● REQUIREMENT:
Whenever a line in the data holds the string "noise", pull that line out.

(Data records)

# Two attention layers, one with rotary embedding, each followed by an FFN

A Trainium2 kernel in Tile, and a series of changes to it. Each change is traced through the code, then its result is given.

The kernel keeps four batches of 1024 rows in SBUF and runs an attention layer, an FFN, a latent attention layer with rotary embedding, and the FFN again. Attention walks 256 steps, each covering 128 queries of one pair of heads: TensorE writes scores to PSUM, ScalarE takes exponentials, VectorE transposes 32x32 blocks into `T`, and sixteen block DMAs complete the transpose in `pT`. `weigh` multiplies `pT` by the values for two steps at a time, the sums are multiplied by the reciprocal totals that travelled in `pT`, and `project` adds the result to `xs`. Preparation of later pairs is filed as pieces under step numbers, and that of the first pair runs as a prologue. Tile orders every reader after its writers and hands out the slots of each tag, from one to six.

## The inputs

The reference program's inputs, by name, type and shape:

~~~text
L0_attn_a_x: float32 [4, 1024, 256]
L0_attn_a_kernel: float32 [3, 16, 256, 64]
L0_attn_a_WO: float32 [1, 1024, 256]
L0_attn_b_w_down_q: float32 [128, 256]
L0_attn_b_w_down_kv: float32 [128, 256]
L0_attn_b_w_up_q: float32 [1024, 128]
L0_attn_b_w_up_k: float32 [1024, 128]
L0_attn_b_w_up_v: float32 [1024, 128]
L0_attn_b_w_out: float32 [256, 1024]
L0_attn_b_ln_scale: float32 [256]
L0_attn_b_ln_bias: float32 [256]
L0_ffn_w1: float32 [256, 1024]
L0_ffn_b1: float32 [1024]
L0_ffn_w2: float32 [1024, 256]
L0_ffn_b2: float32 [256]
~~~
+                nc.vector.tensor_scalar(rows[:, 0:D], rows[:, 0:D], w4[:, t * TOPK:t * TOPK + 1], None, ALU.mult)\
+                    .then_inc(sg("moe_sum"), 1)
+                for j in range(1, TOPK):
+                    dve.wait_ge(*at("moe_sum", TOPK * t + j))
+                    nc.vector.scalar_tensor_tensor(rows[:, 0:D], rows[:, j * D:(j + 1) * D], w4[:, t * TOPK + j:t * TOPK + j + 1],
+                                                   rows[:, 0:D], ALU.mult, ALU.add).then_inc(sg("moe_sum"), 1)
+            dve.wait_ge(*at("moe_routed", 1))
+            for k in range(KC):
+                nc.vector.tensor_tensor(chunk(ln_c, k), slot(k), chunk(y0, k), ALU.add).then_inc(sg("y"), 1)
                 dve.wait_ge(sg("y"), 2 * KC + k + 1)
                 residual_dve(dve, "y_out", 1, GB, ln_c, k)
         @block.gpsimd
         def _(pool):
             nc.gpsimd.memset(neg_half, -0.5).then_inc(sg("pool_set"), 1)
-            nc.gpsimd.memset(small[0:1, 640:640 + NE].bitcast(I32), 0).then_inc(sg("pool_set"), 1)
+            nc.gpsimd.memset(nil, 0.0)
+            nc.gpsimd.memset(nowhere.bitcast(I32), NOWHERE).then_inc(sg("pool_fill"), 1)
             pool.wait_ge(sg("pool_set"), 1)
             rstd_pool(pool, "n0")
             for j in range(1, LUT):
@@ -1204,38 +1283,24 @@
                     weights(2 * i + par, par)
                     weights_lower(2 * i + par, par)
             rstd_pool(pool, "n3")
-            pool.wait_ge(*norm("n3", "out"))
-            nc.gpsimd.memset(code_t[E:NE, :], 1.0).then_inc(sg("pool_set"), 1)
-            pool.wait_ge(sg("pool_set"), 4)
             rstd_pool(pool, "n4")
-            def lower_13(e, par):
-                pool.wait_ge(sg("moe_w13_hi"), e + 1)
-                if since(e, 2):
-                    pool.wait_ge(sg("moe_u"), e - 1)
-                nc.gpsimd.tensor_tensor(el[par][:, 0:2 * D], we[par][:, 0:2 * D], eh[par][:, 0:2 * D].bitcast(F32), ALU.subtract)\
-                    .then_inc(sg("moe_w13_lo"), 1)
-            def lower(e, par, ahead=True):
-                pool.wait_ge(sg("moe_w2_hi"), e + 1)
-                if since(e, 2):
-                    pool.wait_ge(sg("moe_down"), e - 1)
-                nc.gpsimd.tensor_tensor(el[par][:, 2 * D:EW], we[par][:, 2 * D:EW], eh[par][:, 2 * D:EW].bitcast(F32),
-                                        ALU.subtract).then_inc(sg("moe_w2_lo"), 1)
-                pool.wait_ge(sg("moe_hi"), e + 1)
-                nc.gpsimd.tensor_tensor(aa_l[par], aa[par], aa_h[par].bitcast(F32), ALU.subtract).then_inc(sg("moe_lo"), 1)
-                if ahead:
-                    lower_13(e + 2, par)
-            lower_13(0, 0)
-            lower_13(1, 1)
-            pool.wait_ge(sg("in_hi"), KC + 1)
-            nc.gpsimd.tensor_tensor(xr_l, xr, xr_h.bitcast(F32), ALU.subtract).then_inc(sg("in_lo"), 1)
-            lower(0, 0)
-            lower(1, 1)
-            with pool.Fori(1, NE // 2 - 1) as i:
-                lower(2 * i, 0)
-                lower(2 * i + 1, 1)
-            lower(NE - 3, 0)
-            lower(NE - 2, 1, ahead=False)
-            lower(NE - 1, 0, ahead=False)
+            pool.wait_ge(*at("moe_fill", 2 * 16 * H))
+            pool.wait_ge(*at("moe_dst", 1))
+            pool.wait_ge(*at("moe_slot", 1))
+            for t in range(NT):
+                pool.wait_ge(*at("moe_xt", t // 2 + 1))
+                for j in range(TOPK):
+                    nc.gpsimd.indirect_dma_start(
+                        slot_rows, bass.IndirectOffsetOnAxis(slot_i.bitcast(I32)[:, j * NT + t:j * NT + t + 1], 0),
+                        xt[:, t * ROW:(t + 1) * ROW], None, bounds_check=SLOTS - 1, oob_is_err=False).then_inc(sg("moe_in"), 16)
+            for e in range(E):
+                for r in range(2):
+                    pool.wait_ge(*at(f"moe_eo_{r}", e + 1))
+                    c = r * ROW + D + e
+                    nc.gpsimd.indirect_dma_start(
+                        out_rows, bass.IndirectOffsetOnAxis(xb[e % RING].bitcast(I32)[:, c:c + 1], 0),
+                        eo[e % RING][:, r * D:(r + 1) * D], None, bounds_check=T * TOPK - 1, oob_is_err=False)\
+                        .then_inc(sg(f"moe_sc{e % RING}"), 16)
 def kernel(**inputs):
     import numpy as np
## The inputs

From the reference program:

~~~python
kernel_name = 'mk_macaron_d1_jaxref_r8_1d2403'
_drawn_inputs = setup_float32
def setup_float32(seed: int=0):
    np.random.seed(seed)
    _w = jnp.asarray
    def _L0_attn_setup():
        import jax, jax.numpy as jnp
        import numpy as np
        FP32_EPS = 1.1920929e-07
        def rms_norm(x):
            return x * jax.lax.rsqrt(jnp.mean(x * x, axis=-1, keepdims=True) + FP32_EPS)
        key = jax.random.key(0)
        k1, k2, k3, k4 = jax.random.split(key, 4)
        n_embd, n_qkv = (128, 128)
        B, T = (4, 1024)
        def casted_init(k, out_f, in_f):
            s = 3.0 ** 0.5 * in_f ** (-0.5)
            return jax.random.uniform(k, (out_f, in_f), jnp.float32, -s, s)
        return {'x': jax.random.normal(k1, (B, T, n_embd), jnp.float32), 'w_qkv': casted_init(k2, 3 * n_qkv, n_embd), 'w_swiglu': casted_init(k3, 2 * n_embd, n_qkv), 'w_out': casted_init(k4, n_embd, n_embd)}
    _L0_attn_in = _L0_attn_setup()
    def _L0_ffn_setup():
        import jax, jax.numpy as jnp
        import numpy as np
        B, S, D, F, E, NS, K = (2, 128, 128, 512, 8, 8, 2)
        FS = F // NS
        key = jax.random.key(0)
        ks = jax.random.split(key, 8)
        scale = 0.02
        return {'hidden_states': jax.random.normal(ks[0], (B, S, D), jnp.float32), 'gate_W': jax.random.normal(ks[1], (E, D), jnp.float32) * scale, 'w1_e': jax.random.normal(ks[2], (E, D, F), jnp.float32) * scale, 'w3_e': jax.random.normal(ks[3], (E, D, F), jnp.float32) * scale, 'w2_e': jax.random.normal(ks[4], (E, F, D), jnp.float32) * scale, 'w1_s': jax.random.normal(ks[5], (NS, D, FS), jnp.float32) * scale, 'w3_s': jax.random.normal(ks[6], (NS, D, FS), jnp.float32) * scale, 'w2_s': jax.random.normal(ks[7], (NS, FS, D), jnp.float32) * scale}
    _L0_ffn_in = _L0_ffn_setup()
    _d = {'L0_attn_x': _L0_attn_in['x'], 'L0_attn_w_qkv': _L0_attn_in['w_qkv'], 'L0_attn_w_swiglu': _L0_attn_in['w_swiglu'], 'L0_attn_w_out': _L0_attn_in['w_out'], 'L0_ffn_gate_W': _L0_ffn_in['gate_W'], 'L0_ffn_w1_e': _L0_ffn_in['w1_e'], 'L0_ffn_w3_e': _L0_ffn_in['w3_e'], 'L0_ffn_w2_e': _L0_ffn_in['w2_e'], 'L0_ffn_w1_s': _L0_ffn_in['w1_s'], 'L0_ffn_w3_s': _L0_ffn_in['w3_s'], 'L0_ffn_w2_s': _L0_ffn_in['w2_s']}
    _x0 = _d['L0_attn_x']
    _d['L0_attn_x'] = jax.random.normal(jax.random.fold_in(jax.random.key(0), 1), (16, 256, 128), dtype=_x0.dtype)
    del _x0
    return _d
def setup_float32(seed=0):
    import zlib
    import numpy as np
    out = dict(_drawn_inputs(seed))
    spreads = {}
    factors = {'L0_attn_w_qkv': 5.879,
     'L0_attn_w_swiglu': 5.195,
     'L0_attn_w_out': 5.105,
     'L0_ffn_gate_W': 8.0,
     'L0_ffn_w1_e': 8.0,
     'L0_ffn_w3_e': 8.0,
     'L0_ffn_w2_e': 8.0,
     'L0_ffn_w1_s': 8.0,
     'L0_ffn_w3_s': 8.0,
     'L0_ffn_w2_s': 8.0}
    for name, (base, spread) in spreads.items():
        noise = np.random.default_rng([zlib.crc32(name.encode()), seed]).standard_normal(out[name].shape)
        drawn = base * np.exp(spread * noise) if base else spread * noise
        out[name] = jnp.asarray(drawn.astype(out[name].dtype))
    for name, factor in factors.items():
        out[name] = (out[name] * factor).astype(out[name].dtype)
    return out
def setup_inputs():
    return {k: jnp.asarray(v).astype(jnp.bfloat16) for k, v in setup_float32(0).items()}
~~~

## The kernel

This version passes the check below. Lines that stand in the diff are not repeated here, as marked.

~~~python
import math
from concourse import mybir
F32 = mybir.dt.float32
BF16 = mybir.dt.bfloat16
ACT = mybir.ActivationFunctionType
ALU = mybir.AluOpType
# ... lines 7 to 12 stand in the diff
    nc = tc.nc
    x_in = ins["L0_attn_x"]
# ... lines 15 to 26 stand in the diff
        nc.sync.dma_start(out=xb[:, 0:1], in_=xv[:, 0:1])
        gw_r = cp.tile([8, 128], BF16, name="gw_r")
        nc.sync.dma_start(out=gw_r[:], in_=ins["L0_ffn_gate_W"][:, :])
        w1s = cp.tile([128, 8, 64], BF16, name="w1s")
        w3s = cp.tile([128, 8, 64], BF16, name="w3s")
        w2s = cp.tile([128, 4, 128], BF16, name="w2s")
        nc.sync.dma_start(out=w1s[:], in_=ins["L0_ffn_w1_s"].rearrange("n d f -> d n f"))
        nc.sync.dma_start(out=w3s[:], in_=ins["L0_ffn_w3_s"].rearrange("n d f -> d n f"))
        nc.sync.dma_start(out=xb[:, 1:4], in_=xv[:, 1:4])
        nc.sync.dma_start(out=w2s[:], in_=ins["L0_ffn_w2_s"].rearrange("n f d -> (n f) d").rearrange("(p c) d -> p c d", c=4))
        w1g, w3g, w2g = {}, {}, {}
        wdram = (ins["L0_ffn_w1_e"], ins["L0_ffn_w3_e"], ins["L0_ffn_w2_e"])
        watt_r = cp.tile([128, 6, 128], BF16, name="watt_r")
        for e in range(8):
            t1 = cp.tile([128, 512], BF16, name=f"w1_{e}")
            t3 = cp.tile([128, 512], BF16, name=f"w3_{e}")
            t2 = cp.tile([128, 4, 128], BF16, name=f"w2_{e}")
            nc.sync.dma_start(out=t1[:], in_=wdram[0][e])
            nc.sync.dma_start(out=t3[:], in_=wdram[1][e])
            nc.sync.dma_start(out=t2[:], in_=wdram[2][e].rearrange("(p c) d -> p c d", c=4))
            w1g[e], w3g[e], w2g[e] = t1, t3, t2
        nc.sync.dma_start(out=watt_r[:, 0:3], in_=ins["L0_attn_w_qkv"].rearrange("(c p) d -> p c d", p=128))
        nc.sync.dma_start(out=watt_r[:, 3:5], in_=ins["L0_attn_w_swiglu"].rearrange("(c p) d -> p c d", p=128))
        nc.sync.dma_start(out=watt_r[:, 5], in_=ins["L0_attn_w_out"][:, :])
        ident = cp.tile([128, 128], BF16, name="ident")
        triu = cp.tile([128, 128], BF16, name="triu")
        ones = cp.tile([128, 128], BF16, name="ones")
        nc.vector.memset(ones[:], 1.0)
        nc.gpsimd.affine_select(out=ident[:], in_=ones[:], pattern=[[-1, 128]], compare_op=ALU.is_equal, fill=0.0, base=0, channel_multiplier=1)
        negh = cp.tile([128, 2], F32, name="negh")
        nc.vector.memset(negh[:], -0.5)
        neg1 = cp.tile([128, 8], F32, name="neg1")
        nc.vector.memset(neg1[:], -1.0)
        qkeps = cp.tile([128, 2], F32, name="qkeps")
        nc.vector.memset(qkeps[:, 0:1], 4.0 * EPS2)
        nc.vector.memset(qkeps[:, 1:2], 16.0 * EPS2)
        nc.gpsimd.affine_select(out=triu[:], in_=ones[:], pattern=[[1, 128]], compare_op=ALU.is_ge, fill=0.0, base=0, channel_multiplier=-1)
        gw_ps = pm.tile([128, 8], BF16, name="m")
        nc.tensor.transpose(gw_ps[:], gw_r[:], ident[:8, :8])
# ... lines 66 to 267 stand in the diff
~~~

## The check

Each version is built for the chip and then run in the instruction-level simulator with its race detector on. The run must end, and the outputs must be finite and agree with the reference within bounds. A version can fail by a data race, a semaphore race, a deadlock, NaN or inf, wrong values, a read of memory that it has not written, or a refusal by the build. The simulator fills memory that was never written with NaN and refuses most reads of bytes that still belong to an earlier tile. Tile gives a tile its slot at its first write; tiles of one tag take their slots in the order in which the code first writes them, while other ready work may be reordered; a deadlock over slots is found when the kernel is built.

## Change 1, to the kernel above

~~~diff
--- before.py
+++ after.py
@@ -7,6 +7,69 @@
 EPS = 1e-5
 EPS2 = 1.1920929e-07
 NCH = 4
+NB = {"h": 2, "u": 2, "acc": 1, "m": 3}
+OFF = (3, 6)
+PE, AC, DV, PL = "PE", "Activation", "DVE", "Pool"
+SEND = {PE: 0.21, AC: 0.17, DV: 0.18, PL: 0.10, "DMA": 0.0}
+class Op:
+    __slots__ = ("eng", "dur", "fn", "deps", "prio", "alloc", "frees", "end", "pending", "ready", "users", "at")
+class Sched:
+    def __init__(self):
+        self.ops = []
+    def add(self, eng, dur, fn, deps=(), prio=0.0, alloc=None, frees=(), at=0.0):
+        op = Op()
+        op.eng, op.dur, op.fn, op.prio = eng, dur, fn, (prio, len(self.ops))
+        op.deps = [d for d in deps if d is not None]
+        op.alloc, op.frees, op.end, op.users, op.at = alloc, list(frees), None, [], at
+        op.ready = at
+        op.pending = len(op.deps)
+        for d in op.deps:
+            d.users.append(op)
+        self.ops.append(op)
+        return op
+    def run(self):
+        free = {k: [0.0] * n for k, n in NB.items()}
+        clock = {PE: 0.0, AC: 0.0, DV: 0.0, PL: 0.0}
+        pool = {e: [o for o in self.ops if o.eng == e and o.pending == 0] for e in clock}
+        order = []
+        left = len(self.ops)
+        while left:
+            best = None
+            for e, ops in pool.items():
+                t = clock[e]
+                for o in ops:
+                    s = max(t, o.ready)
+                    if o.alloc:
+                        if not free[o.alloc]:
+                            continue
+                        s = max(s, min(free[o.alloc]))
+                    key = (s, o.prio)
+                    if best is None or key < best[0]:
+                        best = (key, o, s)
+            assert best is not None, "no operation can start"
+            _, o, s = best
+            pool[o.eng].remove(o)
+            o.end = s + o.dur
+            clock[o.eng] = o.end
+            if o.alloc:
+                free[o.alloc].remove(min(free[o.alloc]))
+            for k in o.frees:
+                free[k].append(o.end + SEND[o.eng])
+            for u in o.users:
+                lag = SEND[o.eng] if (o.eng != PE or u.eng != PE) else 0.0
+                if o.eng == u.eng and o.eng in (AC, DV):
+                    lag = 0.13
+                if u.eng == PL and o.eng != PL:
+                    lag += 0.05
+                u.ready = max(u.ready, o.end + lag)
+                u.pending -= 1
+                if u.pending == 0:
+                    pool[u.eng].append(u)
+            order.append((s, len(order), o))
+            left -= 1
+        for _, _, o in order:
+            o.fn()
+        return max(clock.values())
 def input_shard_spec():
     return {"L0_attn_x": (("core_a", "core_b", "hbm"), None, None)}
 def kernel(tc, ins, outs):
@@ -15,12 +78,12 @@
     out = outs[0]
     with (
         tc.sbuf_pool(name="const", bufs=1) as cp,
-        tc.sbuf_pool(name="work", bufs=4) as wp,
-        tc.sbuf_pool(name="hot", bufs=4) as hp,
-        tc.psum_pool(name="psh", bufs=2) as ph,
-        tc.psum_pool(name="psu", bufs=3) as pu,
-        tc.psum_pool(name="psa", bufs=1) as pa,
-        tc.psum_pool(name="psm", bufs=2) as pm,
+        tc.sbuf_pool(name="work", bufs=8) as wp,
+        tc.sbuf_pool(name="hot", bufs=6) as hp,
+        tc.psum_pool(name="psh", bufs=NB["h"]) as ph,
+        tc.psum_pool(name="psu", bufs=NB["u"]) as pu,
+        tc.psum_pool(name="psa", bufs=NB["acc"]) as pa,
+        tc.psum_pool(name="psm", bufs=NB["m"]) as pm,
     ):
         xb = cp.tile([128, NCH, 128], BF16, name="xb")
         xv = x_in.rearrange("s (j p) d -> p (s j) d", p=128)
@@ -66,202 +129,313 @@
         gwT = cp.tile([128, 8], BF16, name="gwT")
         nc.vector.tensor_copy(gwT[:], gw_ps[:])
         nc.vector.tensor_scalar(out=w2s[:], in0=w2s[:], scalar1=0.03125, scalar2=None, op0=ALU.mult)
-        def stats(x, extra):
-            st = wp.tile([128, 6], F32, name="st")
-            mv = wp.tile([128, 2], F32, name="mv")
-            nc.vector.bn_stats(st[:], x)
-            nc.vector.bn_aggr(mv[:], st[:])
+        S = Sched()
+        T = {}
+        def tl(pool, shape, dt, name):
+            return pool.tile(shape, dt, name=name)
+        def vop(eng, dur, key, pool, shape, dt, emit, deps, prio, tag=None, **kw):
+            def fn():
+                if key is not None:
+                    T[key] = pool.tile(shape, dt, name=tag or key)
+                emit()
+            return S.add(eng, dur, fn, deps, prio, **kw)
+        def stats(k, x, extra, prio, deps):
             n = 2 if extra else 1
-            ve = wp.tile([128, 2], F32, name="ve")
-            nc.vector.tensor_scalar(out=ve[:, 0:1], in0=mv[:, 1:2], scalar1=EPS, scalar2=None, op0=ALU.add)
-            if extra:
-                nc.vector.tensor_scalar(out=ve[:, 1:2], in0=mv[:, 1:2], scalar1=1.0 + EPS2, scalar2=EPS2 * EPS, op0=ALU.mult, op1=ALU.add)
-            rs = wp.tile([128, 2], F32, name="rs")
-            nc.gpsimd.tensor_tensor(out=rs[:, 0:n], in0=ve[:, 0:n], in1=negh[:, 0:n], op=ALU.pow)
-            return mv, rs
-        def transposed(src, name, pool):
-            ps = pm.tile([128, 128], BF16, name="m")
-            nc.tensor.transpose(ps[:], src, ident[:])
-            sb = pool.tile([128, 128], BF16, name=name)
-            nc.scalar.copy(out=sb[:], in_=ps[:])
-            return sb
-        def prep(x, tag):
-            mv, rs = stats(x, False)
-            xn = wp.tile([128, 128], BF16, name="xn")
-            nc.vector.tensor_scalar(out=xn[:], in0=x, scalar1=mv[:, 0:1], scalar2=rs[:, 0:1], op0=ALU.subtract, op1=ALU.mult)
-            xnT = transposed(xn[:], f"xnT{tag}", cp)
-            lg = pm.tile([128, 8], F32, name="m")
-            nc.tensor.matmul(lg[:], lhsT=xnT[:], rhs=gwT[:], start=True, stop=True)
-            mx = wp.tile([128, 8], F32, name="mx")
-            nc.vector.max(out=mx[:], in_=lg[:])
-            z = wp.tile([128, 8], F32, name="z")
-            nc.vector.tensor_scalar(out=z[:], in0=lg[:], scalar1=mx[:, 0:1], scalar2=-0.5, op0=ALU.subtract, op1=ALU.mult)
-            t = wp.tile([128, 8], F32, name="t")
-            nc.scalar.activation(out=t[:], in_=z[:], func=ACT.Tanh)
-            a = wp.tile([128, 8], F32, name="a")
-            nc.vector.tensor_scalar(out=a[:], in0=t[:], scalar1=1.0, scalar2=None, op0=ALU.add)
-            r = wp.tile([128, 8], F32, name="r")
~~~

● EXERCISE RESULT:
        noise = np.random.default_rng([zlib.crc32(name.encode()), seed]).standard_normal(out[name].shape)
        drawn = base * np.exp(spread * noise) if base else spread * noise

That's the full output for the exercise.